[Stored items]
----

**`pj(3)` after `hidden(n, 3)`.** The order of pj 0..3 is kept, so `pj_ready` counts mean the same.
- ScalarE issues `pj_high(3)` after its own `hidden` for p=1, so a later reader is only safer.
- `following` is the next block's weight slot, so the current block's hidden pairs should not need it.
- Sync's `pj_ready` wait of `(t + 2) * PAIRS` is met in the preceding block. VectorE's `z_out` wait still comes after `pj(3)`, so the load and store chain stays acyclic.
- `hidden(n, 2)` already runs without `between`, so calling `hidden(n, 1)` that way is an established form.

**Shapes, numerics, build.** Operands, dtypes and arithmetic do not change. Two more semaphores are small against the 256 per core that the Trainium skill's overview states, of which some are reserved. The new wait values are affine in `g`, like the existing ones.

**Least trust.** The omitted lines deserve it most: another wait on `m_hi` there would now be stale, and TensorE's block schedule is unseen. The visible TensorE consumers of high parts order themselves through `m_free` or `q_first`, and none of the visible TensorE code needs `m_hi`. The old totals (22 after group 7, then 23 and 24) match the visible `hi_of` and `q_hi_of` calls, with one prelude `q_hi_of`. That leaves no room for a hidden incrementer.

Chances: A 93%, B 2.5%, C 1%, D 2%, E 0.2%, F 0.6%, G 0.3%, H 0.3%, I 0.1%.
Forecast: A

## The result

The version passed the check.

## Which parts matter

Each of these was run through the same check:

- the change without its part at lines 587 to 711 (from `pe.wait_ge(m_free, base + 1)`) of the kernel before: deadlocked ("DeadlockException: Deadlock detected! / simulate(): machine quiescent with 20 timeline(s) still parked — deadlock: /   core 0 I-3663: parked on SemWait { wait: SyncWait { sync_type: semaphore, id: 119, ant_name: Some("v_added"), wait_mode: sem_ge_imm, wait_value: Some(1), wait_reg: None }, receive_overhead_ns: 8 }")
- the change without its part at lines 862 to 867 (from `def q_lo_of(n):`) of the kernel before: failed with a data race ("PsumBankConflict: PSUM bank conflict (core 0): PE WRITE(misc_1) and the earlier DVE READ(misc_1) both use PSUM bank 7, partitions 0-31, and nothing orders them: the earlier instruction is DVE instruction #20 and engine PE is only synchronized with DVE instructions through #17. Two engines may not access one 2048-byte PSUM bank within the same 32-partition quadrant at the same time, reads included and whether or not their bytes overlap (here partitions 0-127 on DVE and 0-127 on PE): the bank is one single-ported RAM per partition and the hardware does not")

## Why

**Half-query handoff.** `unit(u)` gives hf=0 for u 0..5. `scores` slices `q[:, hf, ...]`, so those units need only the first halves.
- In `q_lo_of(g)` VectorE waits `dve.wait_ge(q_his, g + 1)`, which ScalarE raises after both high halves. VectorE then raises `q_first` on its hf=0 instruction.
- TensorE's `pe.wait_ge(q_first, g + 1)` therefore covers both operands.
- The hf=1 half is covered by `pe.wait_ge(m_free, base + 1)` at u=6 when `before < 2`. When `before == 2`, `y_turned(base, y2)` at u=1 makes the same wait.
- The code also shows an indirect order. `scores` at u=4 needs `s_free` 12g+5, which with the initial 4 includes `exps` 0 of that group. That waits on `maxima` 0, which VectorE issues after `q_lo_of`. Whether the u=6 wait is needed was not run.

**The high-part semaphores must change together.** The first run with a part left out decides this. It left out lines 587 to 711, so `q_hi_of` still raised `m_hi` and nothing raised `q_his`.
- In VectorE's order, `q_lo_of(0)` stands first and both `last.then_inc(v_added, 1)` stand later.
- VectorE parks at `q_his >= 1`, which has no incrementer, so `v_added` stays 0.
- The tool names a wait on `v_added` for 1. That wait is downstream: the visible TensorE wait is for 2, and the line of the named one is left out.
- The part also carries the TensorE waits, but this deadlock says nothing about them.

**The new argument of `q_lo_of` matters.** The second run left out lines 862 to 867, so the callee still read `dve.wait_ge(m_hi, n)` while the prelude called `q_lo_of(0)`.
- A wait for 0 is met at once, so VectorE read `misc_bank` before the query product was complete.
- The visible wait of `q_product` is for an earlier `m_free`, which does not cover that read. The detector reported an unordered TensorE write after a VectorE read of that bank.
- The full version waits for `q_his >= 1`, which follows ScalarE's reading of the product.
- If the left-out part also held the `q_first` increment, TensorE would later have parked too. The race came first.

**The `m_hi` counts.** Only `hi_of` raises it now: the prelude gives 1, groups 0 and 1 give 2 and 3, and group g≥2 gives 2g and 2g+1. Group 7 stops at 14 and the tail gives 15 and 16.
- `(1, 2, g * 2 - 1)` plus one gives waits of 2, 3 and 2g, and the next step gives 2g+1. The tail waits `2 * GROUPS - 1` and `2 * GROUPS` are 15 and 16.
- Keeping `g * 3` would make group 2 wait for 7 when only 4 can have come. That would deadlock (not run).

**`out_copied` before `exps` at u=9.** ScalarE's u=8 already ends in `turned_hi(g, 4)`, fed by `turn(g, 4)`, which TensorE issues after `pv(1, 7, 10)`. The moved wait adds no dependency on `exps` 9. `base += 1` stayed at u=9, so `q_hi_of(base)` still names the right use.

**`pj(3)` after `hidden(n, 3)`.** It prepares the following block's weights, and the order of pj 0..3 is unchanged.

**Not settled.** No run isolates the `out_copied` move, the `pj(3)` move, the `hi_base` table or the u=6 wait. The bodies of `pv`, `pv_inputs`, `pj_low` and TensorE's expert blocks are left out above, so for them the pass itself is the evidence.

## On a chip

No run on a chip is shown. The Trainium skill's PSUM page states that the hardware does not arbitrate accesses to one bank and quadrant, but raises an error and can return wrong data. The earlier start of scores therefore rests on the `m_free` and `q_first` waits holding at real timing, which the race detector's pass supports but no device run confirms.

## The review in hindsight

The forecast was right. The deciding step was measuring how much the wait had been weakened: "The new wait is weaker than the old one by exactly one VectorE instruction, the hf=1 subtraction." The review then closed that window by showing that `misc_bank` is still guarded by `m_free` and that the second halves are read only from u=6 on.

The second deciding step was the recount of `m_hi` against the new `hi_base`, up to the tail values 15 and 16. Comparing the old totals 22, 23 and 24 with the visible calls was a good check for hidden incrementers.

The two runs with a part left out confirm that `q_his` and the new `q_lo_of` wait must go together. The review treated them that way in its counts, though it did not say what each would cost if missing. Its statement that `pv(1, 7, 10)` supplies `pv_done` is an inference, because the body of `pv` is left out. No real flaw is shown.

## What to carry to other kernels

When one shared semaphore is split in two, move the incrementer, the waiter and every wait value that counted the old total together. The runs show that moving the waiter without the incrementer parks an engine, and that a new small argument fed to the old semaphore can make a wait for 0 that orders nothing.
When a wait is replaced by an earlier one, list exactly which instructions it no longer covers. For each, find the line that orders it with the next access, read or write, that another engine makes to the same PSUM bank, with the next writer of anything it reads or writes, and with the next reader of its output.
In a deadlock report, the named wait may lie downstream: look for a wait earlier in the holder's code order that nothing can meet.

----

From the data above, return every line from the line that has "a hidden incrementer." up to and including the line that has "- the change without its part at lines 587", exactly.

RESPONSE =
**Least trust.** The omitted lines deserve it most: another wait on `m_hi` there would now be stale, and TensorE's block schedule is unseen. The visible TensorE consumers of high parts order themselves through `m_free` or `q_first`, and none of the visible TensorE code needs `m_hi`. The old totals (22 after group 7, then 23 and 24) match the visible `hi_of` and `q_hi_of` calls, with one prelude `q_hi_of`. That leaves no room for a hidden incrementer.

Chances: A 93%, B 2.5%, C 1%, D 2%, E 0.2%, F 0.6%, G 0.3%, H 0.3%, I 0.1%.
Forecast: A

## The result

The version passed the check.

## Which parts matter

Each of these was run through the same check:

- the change without its part at lines 587 to 711 (from `pe.wait_ge(m_free, base + 1)`) of the kernel before: deadlocked ("DeadlockException: Deadlock detected! / simulate(): machine quiescent with 20 timeline(s) still parked — deadlock: /   core 0 I-3663: parked on SemWait { wait: SyncWait { sync_type: semaphore, id: 119, ant_name: Some("v_added"), wait_mode: sem_ge_imm, wait_value: Some(1), wait_reg: None }, receive_overhead_ns: 8 }")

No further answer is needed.